Wednesday, November 11, 2015

Positing non-epistemic vagueness doesn't solve a puzzle

Suppose we want to explain why one tortoise doesn't fall down, and we explain this by saying that it's standing on two tortoises. And then we explain why the two lower tortoises doesn't fall down, we suppose that each stands on two tortoises. And so on. That's terrible: we're constantly explaining one puzzling thing by two that are just as puzzling.

Now suppose we try to explain the puzzle of the transition from bald to non-bald in a Sorites sequences of heads of hair (no hair, one hair, two hairs, etc.). We do this by saying that there are going to be vague cases of baldness. But this is just as the case of tortoises. For while previously we had one puzzling transition, from bald to non-bald, now we have two puzzling transitions, from definitely bald to vaguely bald and from vaguely bald to definitely bald. So, we repeat with higher levels of vagueness. The transition from definitely bald to vaguely bald yields a transition from definitely bald to vaguely vaguely bald and a transition from vaguely vaguely bald to definitely vaguely bald, and similarly for the transition from vaguely bald to definitely bald. At each stage, each transition is replaced with two. We're constantly explaining one puzzling thing by two that are just as puzzling.

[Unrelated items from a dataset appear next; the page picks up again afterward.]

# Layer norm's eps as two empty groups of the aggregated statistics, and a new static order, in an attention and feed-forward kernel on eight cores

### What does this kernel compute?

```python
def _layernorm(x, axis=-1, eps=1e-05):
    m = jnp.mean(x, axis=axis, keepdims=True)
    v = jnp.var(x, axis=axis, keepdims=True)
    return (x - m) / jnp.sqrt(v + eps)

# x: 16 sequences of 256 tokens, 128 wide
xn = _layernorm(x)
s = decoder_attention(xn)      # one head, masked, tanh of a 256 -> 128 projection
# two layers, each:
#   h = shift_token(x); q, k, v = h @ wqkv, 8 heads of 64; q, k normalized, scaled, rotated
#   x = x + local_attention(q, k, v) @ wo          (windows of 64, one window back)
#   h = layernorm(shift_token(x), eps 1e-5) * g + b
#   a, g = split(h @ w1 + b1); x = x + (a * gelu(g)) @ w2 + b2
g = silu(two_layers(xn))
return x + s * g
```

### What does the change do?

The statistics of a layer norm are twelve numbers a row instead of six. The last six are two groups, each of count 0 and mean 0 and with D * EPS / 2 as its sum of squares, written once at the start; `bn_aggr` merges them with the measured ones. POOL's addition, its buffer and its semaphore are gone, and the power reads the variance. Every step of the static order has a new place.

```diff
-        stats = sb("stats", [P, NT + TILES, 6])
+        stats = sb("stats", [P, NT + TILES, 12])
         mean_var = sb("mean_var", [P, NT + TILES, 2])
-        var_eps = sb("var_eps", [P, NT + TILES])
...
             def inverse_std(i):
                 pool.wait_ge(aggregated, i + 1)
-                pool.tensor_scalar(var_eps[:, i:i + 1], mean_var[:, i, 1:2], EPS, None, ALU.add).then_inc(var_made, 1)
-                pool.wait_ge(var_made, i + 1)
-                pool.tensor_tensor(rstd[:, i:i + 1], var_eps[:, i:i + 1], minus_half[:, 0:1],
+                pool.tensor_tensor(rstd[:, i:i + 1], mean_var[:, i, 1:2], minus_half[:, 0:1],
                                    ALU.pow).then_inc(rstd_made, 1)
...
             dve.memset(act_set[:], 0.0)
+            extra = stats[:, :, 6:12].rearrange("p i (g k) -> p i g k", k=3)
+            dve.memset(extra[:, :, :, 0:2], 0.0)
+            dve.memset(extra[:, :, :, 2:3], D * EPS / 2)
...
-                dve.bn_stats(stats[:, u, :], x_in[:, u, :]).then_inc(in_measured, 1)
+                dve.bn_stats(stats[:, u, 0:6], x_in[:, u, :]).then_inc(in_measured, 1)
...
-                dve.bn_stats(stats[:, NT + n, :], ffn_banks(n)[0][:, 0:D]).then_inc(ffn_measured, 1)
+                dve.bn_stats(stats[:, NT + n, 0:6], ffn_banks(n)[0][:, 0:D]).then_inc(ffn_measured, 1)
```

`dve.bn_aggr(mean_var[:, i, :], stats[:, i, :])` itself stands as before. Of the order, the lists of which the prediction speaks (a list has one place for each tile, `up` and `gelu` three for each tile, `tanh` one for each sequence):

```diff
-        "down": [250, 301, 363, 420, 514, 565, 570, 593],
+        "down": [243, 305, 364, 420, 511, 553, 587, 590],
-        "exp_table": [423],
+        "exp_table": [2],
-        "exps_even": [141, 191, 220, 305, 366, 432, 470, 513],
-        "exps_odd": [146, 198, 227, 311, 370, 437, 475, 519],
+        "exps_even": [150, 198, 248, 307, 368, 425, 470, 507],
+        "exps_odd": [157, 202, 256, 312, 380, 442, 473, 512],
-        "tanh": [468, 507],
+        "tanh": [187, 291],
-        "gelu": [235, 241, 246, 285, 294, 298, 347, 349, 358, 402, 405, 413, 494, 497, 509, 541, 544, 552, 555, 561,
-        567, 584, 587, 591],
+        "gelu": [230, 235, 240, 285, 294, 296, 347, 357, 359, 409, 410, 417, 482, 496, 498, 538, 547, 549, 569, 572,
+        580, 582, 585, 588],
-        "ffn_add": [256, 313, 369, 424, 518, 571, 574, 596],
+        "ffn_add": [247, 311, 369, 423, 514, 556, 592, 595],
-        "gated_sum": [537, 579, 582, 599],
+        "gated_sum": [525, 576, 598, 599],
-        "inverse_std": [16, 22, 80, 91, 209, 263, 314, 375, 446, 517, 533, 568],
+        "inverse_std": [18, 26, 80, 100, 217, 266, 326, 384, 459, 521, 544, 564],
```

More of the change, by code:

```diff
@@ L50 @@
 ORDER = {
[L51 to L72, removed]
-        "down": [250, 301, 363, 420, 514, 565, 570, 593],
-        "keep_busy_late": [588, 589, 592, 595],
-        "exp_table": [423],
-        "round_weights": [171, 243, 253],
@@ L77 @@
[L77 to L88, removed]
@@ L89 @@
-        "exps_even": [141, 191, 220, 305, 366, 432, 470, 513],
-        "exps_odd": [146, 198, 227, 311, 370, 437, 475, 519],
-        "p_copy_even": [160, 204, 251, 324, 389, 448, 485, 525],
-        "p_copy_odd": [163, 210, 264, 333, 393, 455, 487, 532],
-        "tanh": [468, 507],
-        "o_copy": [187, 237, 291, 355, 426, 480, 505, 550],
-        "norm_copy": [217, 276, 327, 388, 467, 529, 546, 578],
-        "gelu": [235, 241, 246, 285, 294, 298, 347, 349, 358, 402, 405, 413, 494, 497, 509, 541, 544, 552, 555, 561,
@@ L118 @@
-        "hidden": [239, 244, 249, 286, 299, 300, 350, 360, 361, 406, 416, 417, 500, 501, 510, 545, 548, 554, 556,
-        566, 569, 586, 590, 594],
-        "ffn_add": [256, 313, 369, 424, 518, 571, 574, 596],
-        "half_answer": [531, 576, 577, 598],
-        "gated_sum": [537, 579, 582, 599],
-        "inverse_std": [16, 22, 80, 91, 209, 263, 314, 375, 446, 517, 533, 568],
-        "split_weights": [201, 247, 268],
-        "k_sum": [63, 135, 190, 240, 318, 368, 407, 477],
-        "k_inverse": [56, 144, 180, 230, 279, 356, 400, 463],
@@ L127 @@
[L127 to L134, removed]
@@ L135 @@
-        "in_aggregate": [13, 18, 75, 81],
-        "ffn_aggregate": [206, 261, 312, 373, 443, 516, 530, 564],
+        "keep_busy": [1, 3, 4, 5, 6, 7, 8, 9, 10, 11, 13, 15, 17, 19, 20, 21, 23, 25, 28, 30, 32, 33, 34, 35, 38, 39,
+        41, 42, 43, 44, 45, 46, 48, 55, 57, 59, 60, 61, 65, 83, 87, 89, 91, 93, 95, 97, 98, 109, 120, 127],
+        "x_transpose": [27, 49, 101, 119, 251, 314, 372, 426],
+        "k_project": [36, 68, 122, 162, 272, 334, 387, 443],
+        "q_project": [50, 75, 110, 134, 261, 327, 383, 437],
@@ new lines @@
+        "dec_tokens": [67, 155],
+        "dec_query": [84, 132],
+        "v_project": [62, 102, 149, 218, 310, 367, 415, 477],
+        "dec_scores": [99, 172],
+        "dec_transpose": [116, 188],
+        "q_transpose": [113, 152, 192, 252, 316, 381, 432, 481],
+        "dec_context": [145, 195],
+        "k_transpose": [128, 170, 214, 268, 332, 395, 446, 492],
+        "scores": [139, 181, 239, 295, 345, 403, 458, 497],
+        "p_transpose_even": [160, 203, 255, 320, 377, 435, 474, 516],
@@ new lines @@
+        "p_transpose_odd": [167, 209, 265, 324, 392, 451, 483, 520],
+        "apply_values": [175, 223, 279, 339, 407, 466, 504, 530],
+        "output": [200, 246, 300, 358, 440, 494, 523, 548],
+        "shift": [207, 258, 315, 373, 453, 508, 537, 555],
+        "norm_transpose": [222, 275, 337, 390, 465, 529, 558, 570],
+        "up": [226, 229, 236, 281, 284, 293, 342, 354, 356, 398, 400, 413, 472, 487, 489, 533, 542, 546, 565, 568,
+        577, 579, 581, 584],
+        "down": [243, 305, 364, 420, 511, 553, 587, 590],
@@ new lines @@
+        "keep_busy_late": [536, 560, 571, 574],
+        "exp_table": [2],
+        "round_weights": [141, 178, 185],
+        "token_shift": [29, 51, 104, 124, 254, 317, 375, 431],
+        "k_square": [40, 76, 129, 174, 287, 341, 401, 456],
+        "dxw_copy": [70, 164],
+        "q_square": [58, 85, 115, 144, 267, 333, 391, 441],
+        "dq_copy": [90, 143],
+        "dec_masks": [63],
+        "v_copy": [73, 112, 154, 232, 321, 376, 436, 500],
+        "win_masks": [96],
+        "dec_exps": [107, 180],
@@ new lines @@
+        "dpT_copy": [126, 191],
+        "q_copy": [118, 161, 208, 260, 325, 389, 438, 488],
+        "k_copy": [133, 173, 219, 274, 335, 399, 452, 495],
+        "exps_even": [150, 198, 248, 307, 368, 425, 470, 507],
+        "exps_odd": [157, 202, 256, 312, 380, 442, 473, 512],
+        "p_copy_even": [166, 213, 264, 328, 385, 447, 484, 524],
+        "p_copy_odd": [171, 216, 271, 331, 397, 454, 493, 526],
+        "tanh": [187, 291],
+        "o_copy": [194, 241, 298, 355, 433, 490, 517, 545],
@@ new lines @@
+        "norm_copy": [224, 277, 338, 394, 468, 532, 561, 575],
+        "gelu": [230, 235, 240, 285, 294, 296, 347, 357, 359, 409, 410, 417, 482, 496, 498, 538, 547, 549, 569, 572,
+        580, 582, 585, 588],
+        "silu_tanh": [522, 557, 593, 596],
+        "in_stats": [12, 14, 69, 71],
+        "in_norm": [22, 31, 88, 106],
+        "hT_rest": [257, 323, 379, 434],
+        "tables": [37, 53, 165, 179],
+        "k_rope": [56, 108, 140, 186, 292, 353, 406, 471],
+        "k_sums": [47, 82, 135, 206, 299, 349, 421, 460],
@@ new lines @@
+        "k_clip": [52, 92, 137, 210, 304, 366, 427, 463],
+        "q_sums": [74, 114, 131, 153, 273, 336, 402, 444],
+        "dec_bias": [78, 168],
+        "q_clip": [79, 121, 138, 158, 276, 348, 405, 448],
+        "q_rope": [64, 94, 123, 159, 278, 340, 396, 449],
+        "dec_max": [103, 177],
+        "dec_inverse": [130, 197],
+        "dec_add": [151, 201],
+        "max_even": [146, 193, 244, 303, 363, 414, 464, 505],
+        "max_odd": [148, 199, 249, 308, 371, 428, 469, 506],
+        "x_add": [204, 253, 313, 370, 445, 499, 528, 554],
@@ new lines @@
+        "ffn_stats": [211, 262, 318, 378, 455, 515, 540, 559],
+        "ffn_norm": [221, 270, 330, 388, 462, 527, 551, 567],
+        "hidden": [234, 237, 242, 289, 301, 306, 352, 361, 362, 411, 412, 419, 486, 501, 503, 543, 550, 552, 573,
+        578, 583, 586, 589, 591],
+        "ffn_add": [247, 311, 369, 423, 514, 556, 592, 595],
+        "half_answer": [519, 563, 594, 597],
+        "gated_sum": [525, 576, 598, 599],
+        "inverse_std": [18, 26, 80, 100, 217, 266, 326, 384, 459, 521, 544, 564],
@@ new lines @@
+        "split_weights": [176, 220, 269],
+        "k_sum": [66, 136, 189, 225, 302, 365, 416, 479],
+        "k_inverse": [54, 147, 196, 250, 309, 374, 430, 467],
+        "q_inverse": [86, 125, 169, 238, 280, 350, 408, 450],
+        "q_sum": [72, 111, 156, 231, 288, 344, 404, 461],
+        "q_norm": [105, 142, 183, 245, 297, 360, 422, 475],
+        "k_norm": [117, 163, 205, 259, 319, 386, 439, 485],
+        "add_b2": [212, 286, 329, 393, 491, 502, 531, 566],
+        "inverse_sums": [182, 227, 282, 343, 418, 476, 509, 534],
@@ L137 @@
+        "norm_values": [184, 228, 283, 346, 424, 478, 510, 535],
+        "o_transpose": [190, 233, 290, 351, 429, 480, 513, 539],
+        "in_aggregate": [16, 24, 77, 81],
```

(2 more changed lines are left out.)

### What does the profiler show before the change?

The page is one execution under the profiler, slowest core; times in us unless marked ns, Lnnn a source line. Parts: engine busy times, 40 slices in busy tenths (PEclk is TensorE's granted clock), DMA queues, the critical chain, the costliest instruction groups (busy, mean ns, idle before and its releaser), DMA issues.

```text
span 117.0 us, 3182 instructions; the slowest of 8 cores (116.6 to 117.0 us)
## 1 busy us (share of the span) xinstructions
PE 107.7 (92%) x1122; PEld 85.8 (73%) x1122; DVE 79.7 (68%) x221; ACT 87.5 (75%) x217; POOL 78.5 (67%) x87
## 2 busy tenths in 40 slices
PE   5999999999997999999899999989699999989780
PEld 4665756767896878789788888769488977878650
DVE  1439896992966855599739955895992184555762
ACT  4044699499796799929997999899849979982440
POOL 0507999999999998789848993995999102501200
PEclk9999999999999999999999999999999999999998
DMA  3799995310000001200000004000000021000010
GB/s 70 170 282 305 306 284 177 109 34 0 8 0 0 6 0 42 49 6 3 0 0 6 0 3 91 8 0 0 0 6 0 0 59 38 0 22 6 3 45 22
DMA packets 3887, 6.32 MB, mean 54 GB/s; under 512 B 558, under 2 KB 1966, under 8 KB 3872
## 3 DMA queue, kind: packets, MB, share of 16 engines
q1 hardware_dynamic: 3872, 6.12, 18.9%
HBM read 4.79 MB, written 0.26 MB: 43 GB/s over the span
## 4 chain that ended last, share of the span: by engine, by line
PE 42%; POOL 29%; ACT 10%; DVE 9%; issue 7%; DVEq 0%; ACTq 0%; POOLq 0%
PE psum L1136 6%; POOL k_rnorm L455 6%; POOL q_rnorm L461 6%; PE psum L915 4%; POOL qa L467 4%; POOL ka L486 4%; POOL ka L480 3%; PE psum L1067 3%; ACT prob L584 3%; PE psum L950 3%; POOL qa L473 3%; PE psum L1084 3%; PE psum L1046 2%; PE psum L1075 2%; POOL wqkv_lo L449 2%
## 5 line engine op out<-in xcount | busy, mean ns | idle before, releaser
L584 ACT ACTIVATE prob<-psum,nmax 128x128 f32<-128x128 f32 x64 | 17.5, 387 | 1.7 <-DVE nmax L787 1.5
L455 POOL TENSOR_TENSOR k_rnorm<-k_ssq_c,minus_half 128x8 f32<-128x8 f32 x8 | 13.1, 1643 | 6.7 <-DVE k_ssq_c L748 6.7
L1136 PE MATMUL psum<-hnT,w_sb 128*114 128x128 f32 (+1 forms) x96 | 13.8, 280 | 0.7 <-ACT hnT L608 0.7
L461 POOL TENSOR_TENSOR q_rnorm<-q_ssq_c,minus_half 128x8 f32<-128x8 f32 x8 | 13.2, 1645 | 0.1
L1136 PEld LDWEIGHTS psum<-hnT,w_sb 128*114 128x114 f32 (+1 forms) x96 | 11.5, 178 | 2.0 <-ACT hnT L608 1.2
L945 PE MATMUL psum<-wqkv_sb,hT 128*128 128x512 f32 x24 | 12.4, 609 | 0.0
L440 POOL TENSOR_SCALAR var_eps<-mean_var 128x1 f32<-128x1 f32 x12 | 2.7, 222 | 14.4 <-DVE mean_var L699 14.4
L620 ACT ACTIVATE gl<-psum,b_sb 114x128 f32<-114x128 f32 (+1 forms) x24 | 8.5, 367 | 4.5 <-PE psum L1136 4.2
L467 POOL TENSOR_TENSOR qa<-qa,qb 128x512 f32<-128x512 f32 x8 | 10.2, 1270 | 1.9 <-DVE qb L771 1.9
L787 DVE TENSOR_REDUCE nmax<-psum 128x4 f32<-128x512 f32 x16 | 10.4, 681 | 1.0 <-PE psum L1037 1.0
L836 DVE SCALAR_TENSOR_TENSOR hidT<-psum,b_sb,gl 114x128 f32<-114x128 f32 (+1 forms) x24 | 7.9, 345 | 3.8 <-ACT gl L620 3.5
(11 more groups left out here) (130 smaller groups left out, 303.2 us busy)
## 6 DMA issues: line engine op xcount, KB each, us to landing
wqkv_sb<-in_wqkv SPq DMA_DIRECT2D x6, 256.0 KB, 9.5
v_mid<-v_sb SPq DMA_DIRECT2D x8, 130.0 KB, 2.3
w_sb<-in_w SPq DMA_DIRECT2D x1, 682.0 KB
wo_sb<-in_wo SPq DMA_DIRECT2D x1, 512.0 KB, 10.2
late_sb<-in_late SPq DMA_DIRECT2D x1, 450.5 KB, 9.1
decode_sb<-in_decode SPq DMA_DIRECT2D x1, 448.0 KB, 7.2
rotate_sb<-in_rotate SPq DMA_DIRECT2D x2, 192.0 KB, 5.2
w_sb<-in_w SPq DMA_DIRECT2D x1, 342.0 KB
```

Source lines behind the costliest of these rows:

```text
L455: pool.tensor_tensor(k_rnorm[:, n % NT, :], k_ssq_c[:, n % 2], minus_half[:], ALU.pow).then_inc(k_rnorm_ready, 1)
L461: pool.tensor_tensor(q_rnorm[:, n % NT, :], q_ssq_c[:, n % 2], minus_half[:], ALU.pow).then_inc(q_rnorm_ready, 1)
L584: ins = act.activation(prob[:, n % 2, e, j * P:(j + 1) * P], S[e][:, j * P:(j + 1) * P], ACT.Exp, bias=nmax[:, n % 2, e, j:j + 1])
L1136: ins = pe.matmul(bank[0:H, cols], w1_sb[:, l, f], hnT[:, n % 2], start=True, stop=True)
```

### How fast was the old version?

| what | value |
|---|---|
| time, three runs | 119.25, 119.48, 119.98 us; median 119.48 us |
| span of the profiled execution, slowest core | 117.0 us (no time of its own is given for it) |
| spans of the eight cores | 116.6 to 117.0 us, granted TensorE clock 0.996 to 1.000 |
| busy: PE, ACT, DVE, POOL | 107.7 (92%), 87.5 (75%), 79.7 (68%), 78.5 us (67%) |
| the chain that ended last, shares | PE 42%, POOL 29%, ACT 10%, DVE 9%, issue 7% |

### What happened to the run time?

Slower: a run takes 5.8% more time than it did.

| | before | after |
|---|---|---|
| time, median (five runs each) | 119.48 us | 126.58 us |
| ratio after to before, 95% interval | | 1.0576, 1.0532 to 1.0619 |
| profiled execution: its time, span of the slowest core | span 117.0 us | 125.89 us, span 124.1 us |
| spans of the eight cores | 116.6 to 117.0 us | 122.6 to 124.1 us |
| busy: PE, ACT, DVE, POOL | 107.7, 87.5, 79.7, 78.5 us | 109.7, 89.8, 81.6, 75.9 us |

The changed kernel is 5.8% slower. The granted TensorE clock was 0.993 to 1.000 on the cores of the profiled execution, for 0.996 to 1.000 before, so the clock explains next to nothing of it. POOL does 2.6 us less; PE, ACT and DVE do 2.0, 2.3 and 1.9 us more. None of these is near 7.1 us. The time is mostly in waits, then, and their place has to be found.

That said, it is possible with care to stand a tortoise on two tortoises, and we could have evidence that a particular tortoise is doing that. In that case, the two tortoises aren't posited to solve a puzzle, but simply because we have evidence that they are there. A similar thing could be the case with baldness. We might just have direct evidence that there is vagueness in the sequence. But as we go a level deeper, I suspect the evidence peters out. After all, in ordinary discourse we don't talk of vague vagueness and the like. So perhaps we might have a view on which there is one level of vagueness--and then epistemicism, i.e., there is a sharp transition from definitely non-bald to vaguely bald, and another from vaguely bald to definitely bald. But the more levels we posit, the more we offend against parsimony.

6 comments:

Heath White said...

There are other theories of vagueness besides (a) higher-order vagueness and (b) epistemicism. So maybe title of the post should be "Positing higher-order vagueness doesn't solve a problem"? That I think is quite right.

Alexander R Pruss said...

As soon as we say that there are cases of definite baldness, vague baldness and definite non-baldness, then we have the problem of where the cut-offs between them are. If they are sharp, then we have epistemicism, though at the second-order level. If they aren't sharp, then the problem has returned. I don't think this point depends on which non-epistemicist theory one opts for.

Anonymous said...

Vagueness is in words, not in things. "That man is bald" is vague because it is a sentence made of words.

But in the same way, and for the same reason, "That sentence is vague" is vague.

If we admit that claims are vague precisely because they are made of words, then the evidence for the series of vague claims does not peter out, because all claims are made of words, including ones about vagueness. So this also does not imply any non-epistemic vagueness.

Alexander R Pruss said...

Words are part of the world, so if there is vagueness in words, there is vagueness in the world.

Anonymous said...

That doesn't follow in any way that is relevant. Suppose I define the word "katzapa" in this way:

"Things less than three feet tall are not katzapa, and things more than ten feet tall are katzapa."

This leaves the word vague relative to things five feet tall. Sure, the word is in the world, and in that sense the vagueness is in the world. But this is not what anyone means by saying that the world is vague. Each thing is what it is, and a quite definite thing, including the word in question.

Note that all words are vague in pretty much the same way katzapa is vague, including the word "vague."

Heath White said...

I think you could posit “vagueness all the way down” if you don’t do it as a way of explaining away vagueness. For comparison, consider the status of classical logic. You can do proofs of its soundness and validity, but the metalogic is classical. It’s classical logic all the way down, and you just accept it as fundamental.

Now suppose one said about vagueness that the fundamental relation of representation (adequation) between language/mind and world was vague; that any representation of that representation would be vague; and so on. Definiteness would be one end of a spectrum of vagueness, but where exactly “the end” is, is vague, and so on. It’s vagueness all the way down because vagueness is fundamental. The map is not the territory.

I actually find this picture attractive. I don’t think it is incoherent, it just doesn’t cohere well with the preferred logical tools of analytic philosophy.